New power tariffs take effect as Umeme exits

Left to right: ERA Board chairperson Sarah Wasagali Kanaabi, Energy Minister Ruth Nankabirwa, and ERA CEO Ziria Waako address journalists in Kampala on March 31, 2025. PHOTO | ISAAC KASAMANI
What you need to know:
- The end-user tariffs will be charged by UEDCL for the supply of electricity from April to June 2025.
The Electricity Regulatory Authority (ERA) yesterday announced the change in power tariffs as Umeme handed over its operations to the Uganda Electricity Distribution Company Limited (UEDCL).
The ERA board chairperson, Dr Sarah Wasagali Kanaabi, announced that they have approved the electricity end-user tariffs to be charged by UEDCL for the supply of electricity from April to June 2025.
Dr Wasagali said the end-user tariffs updated quarterly follow a thorough review of the application along with the public feedback received during the publication period.
“The lifeline tariff will be Shs250 per unit for qualifying domestic customers who consume up to only 100 units; so, beyond 100 units, you don’t qualify for lifeline tariffs,” Dr Wasagali said at ERA offices in Kampala. “Number Two is the domestic tariff, which is the cost-reflective tariff, which will be Shs756.2 per unit for other domestic consumers beyond the first 15 units,” she added
The commercial tariff will be Shs546.4 per unit, medium industrial tariff Shs355.1 per unit and manufacturing Shs412.5 per unit.
“Block One of the large industrial customer tariffs will have to pay Shs300.4 per unit; Block Two, which is a declining block tariff, will be Shs282.9 per units, while for the large consumer tariffs, the services will be Shs348.7,” Dr Wasagali explained.
Industrial tariffs
According to Dr Wasagali, the extra-large industrial tariffs will be Shs203.6 per unit, public amenities tariff (hospitals, universities and so on) will be Shs360 per unit. However, all other charges, including connection, remain unchanged.
She, however, explained that there will be continued implementation of the domestic cooking tariff of Shs412 per unit to encourage domestic consumers to cook using electricity between the 81st and the 150th unit of electricity consumed monthly. In arriving at the aforementioned end-user tariffs, Dr Wasagali said they considered several factors, including demand, which they expect to grow at an annual rate of 10.4 percent in 2025.
Other assumptions are that the quarterly tariff adjustment methodology implemented by ERA since 2014 and the subsequent years, which adjusts the annual base tariff for changes in inflation, exchange rate, international fuel prices, and other costs approved by the ERA, will continue to be implemented in the year 2025. Also, the UEDCL tariff performance targets for 2025, following the licence for sale and distribution of electricity issued to them, will continue to hold.
“The next assumption is that ERA will continue the implementation of measures to reduce the electricity end-user tariffs for manufacturers pegged on pre-determined demand growth targets for the year 2025,” she said.

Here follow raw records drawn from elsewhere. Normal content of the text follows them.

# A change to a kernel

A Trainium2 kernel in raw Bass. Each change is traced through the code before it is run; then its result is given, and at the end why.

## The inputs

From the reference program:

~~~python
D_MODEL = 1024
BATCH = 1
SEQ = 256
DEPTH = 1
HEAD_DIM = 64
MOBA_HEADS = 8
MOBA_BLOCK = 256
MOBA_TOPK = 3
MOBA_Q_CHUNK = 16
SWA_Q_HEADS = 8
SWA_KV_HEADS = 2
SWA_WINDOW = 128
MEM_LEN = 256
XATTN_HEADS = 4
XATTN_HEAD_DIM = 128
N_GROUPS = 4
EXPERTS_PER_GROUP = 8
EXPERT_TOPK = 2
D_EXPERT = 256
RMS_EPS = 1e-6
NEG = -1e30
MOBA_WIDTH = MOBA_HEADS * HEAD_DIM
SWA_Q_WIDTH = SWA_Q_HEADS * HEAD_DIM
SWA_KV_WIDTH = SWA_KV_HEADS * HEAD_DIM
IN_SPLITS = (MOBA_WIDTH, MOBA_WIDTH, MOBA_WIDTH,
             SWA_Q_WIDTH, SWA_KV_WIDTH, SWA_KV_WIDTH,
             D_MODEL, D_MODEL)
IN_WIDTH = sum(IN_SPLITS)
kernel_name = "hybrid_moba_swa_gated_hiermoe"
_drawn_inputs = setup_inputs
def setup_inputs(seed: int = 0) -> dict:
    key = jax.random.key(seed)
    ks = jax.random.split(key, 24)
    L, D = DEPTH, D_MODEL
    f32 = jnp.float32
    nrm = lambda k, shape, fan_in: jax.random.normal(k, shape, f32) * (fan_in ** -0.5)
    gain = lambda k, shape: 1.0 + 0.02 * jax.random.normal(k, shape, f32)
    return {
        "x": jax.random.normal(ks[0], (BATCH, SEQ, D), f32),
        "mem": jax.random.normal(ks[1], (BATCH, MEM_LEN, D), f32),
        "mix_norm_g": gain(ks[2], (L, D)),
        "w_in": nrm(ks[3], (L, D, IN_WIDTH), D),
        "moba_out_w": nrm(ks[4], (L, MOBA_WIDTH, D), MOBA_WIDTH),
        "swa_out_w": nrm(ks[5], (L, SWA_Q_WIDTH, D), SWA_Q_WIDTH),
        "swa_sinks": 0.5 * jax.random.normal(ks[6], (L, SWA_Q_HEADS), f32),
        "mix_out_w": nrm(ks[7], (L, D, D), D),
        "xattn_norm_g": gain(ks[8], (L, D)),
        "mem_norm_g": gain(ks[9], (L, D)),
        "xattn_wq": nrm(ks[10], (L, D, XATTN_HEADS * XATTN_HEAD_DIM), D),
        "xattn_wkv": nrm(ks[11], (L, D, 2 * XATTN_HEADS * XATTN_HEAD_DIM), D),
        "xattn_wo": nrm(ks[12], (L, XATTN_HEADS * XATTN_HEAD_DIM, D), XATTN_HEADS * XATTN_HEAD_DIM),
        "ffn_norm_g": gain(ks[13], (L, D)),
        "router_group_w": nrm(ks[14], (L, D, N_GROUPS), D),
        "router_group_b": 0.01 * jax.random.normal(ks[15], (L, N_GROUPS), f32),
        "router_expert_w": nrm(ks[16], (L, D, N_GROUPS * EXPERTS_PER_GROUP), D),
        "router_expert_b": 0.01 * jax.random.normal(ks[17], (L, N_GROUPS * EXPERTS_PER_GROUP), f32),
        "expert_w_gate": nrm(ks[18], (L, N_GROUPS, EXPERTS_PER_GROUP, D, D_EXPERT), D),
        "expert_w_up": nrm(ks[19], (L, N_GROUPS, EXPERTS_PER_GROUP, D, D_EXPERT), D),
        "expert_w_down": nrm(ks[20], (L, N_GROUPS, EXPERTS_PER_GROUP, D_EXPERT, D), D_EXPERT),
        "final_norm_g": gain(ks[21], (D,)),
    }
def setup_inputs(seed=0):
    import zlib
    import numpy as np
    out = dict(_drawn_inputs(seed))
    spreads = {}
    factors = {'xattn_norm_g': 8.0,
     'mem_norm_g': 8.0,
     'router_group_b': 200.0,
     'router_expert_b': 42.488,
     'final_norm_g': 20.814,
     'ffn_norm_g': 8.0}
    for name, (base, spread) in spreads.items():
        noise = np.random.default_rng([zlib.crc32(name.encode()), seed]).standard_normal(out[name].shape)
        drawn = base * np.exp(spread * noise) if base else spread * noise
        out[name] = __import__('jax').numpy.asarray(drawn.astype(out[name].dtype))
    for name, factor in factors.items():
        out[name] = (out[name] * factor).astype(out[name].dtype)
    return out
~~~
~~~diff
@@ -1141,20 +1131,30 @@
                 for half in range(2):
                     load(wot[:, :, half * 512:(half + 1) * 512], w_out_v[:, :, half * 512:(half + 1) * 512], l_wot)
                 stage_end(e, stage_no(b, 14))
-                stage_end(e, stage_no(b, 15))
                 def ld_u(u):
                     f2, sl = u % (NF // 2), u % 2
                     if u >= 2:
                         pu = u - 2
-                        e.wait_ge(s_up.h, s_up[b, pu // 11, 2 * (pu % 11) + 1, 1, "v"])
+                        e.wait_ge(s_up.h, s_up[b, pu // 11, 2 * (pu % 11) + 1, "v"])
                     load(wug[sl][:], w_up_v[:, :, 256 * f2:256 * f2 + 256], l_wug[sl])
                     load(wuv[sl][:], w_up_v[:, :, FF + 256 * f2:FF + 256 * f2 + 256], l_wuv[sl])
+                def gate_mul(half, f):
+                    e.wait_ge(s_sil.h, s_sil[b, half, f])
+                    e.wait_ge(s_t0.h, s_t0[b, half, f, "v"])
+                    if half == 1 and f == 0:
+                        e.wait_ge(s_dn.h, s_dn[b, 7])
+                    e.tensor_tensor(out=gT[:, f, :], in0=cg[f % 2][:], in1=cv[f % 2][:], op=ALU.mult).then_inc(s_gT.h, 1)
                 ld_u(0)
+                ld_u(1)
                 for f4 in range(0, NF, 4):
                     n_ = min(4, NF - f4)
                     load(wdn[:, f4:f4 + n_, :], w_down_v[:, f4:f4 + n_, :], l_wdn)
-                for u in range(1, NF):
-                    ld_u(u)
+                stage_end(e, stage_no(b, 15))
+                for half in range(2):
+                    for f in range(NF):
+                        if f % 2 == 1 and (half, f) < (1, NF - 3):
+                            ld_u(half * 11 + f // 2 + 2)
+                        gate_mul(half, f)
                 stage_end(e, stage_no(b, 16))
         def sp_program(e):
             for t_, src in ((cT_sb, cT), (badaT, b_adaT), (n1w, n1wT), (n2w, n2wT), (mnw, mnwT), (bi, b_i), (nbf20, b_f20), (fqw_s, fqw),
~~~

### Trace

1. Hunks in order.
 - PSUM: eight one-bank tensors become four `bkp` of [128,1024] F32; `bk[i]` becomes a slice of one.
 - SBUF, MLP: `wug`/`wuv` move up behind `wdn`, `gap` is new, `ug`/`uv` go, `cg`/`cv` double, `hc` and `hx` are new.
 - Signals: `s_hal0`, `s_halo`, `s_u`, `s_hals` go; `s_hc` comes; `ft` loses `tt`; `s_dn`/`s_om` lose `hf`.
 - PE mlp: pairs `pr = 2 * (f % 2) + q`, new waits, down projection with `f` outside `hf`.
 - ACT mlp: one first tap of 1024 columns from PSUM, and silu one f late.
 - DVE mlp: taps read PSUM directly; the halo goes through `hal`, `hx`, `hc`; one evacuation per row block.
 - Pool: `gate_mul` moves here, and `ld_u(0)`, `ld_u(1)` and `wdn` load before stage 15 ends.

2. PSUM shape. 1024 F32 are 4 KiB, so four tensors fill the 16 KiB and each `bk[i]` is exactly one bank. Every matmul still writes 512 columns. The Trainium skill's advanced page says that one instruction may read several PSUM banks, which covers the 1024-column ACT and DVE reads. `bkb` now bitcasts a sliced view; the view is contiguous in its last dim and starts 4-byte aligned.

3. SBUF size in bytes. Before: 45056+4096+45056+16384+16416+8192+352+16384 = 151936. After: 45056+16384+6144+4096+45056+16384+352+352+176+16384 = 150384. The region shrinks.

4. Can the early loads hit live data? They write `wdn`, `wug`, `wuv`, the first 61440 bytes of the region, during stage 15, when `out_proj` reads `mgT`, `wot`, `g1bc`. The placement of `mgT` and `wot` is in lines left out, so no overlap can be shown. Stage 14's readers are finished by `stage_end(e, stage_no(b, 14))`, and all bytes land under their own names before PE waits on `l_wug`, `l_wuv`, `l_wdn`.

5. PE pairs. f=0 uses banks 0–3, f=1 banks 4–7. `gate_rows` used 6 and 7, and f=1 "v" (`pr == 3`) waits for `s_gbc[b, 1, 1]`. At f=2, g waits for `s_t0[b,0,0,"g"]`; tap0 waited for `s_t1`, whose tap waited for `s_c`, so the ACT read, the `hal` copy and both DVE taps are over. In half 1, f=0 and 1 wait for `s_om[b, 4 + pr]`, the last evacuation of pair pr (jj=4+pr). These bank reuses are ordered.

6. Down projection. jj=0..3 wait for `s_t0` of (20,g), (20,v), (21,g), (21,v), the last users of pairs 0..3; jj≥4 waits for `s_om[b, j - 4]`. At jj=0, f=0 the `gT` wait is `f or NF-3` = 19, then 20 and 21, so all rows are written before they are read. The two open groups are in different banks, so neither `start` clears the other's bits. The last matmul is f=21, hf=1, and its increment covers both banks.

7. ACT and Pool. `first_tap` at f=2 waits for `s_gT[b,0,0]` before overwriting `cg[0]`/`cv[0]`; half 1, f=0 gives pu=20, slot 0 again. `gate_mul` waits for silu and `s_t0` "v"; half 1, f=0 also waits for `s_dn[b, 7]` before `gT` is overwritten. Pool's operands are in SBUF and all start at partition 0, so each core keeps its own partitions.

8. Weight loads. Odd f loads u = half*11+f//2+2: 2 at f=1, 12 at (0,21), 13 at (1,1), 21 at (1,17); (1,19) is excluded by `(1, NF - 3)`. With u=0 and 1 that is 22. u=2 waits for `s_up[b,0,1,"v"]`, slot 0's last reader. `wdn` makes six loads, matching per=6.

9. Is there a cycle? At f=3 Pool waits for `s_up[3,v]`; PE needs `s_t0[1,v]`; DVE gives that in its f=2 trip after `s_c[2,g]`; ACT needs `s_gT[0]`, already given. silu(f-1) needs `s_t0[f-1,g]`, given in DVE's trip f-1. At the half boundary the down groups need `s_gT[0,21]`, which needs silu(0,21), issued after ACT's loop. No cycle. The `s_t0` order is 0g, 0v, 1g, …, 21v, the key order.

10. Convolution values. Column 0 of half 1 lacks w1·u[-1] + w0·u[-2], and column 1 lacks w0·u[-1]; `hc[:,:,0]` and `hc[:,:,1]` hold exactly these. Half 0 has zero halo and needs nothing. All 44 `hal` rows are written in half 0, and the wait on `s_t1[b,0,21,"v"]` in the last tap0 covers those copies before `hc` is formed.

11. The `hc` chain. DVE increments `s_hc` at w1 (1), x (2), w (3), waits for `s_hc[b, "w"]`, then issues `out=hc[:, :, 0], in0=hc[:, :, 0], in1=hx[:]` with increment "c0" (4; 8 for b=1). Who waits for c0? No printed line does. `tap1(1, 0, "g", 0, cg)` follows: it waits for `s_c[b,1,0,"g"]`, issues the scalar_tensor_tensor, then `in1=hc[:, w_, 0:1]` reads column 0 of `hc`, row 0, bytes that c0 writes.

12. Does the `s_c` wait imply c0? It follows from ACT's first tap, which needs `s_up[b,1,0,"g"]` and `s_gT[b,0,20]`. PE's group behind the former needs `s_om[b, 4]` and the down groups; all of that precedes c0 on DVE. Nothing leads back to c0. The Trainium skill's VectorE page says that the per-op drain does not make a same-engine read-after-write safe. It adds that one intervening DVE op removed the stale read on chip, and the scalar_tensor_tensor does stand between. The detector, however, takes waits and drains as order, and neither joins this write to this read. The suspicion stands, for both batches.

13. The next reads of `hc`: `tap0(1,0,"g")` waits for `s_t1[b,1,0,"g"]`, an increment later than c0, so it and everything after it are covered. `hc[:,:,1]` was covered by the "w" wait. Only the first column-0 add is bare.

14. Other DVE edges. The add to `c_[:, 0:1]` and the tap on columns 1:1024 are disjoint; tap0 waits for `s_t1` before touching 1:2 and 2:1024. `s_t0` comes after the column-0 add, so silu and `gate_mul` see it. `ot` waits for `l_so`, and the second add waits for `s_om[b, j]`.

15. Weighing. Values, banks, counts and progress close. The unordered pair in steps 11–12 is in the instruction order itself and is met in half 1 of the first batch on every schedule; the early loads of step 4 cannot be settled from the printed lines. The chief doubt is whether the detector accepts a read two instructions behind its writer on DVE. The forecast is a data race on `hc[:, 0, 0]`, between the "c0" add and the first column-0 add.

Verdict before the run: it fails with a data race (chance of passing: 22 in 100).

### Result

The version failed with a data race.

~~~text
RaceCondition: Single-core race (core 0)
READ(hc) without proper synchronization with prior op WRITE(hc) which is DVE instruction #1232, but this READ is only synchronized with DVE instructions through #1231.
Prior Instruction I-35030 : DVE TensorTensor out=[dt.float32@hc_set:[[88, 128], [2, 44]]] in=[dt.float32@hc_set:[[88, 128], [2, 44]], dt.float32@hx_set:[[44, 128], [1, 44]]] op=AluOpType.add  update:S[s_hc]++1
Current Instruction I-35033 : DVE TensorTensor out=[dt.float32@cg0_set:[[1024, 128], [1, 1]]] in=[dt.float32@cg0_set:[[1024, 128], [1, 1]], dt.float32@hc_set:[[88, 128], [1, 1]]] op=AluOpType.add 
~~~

Dr Wasagali said ERA will continue to review the implementation of the public amenities customer category such as street lighting, hospitals, and cooking for institutions. “We shall continue to review the composition of the medium and large industrial customer categories to provide separate customer categories for electricity consumers involved in manufacturing compared to those who are providing services,” she said.
Dr Wasagali further explained that the ERA will continue the implementation of the declining block tariff structure for large industrial manufacturing customers for the tariff year 2025.
“There will also be cessation of the block tariff structure for the extra-large industrial manufacturing category effective midnight on Monday.”
Mr Julius Wandera, the director of communications at ERA, said the reduction in the price of electricity is driven by the behaviour of macroeconomic factors such as exchange rates, inflation, and the global price of fuel.
“As you know, Umeme’s investments have previously been a significant factor in driving up tariffs. With their exit, tariffs are expected to gradually decrease, with the initial benefits going to extra-large manufacturers,” Mr Wandera said.
He added: “Our goal has been for manufacturers to receive a tariff of 0.5 US cents per unit, which has now been achieved with the new tariffs that UEDCL is implementing.”